Alstom n'est plus là

La SNCB belge confirme le CAF pour un contrat de 3,4 milliards d’euros pour la construction de trains, malgré l’exclusion d’Alstom.

A CAF Civity train, a possible future base model of the SNCB AM30.
A CAF Civity train, a possible future base model of the SNCB AM30.

Au début de l’année, la Cour suprême de Belgique avait contraint la SNCB à revoir son choix de CAF plutôt que d’Alstom pour la production de sa nouvelle flotte de trains phares. Aujourd’hui, l’opérateur a redoublé d’efforts, poursuivant l’accord de 3,4 milliards d’euros avec le fabricant espagnol, mais la colère politique et syndicale concernant l’exclusion d’Alstom reste féroce.
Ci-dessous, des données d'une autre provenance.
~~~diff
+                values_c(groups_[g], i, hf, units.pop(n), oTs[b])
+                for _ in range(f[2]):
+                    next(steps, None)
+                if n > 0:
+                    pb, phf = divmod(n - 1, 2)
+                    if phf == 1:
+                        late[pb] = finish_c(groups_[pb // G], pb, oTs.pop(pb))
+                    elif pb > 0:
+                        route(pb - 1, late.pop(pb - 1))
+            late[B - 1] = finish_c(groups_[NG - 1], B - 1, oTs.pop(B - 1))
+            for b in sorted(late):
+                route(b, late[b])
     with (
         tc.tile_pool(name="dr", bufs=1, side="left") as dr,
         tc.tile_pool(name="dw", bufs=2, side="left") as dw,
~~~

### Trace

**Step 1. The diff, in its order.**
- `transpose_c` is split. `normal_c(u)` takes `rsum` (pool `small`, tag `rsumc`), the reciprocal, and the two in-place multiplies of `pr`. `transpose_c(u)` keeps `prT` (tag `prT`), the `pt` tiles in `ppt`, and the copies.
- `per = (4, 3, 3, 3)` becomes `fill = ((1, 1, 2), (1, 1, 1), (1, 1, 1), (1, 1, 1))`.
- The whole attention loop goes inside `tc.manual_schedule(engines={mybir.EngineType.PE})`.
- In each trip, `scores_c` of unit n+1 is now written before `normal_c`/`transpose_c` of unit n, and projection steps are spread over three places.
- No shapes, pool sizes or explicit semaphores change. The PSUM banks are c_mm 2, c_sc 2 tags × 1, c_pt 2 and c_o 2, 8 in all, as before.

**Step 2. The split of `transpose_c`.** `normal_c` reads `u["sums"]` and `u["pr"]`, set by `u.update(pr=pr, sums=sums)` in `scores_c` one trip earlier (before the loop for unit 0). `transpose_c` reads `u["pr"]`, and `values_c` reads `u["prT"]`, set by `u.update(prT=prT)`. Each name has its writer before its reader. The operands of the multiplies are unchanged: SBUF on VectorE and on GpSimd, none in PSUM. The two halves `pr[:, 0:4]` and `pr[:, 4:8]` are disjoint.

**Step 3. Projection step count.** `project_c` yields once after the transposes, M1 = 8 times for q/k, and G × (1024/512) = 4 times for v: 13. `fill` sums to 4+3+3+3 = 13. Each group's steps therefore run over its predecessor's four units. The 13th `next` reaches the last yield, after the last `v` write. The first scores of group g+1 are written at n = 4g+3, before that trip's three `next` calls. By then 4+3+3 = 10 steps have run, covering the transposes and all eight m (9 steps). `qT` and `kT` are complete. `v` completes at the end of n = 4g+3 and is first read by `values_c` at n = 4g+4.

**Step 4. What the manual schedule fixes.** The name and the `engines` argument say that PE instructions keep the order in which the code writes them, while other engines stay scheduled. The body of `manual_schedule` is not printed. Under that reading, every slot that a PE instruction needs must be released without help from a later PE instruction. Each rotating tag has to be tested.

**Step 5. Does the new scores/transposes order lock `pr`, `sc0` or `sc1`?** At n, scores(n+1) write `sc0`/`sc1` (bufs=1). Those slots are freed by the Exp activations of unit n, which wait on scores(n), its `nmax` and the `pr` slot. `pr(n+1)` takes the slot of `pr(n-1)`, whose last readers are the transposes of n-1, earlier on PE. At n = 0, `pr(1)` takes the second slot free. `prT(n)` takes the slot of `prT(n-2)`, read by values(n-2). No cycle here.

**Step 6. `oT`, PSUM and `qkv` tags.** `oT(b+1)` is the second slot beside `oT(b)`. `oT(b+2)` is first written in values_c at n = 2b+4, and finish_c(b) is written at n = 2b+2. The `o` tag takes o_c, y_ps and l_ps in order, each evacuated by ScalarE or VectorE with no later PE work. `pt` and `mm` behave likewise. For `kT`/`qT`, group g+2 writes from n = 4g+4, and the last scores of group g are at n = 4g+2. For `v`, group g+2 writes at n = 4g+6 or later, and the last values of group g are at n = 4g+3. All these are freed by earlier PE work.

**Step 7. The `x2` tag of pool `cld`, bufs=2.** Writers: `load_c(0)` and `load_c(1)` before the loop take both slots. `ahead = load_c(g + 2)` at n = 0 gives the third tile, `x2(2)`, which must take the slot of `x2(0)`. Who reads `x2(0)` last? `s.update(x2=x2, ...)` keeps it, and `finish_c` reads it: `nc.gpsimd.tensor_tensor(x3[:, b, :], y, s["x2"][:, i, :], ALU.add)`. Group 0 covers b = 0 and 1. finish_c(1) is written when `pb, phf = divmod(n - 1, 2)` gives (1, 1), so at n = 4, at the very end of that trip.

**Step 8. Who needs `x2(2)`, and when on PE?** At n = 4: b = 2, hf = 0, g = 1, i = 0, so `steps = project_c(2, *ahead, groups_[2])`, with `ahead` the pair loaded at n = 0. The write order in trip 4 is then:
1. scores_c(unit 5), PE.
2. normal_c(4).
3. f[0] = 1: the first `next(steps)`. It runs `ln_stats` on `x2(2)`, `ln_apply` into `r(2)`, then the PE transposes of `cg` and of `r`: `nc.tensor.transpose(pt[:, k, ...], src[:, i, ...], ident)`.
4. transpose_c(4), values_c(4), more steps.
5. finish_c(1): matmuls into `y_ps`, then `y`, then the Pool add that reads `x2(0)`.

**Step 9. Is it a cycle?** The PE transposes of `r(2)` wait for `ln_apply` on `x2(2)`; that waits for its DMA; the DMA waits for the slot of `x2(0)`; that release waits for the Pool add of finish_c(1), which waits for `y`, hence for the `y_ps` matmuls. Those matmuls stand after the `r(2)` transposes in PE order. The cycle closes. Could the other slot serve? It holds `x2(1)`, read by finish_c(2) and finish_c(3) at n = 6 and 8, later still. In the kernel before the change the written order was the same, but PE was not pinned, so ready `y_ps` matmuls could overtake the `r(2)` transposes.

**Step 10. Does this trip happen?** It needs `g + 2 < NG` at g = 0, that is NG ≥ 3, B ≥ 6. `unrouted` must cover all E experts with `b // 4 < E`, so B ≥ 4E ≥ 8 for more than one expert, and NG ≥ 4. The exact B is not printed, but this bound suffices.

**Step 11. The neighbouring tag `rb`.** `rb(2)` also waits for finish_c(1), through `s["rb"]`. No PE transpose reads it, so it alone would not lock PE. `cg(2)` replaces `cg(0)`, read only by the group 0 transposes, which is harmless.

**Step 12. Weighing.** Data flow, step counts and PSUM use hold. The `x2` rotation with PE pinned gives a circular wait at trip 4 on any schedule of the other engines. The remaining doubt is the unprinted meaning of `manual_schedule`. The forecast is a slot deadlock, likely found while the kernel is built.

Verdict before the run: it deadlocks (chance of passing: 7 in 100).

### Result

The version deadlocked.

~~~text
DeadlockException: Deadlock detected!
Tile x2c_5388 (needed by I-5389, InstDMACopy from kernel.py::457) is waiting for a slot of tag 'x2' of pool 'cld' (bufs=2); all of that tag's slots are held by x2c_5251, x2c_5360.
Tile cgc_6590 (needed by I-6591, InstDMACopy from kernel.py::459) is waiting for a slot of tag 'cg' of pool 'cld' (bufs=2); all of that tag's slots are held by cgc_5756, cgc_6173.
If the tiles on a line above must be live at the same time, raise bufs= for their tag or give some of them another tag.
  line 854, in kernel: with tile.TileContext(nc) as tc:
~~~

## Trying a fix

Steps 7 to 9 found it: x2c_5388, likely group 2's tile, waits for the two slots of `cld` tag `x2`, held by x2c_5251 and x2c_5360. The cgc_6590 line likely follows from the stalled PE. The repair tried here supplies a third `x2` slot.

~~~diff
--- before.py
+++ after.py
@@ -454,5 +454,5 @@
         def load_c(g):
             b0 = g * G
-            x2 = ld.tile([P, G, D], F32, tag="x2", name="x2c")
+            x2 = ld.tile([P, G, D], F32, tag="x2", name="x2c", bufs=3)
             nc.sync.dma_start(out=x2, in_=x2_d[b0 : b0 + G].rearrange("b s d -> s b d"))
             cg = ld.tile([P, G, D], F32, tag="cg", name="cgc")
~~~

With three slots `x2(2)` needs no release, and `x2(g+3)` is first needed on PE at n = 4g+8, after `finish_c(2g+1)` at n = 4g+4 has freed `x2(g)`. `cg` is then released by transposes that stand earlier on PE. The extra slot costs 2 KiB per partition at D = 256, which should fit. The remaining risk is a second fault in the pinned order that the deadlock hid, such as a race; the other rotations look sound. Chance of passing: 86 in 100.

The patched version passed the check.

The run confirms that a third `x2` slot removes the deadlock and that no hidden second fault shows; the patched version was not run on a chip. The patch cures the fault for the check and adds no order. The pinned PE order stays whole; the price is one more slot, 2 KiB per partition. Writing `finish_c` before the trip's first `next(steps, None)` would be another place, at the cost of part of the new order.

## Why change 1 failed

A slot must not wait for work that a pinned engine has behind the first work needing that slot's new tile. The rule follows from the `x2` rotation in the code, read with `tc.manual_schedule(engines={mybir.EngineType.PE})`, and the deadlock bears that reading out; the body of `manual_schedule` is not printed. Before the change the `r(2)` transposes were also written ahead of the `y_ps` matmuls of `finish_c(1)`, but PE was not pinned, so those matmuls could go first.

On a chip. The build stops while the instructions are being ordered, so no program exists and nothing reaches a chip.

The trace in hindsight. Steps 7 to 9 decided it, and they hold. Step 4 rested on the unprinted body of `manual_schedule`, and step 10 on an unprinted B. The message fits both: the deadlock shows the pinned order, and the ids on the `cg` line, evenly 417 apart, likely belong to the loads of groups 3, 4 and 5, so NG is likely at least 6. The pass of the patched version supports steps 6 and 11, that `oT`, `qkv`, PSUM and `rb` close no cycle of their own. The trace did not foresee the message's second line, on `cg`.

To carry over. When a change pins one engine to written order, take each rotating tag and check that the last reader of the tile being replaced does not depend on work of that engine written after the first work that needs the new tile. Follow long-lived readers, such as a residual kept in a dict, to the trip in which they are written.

La société nationale des chemins de fer belges SNCB/NMBS a reconfirmé la société espagnole Construcciones y Auxiliar de Ferrocarriles (CAF) comme son soumissionnaire préféré pour le renouvellement du matériel roulant, d’une valeur de plusieurs milliards d’euros, après qu’une suspension juridique temporaire ait interrompu l’attribution initiale en février. Cette décision fait suite à une nouvelle évaluation par le conseil d’administration, conformément à la décision du Conseil d’État belge. Toutefois, elle ne suffira pas à calmer les critiques des syndicats, des élus locaux et surtout de son concurrent, Alstom, qui affirme que cette décision met en péril des centaines d’emplois en Belgique.

L’enjeu est le contrat AM30, un accord-cadre de 12 ans portant sur des centaines de rames électriques et à batterie destinées à remplacer les rames diesel et le matériel vieillissant sur le réseau national et transfrontalier de la SNCB. La commande initiale comprendra des véhicules d’une capacité totale de 54 000 places, avec des spécifications telles que des portes accessibles aux fauteuils roulants, des zones de calme, des informations en temps réel pour les passagers et une connectivité numérique. La valeur totale du contrat est estimée à 3,4 milliards d’euros, soit la plus importante commande de matériel roulant de l’histoire de la SNCB.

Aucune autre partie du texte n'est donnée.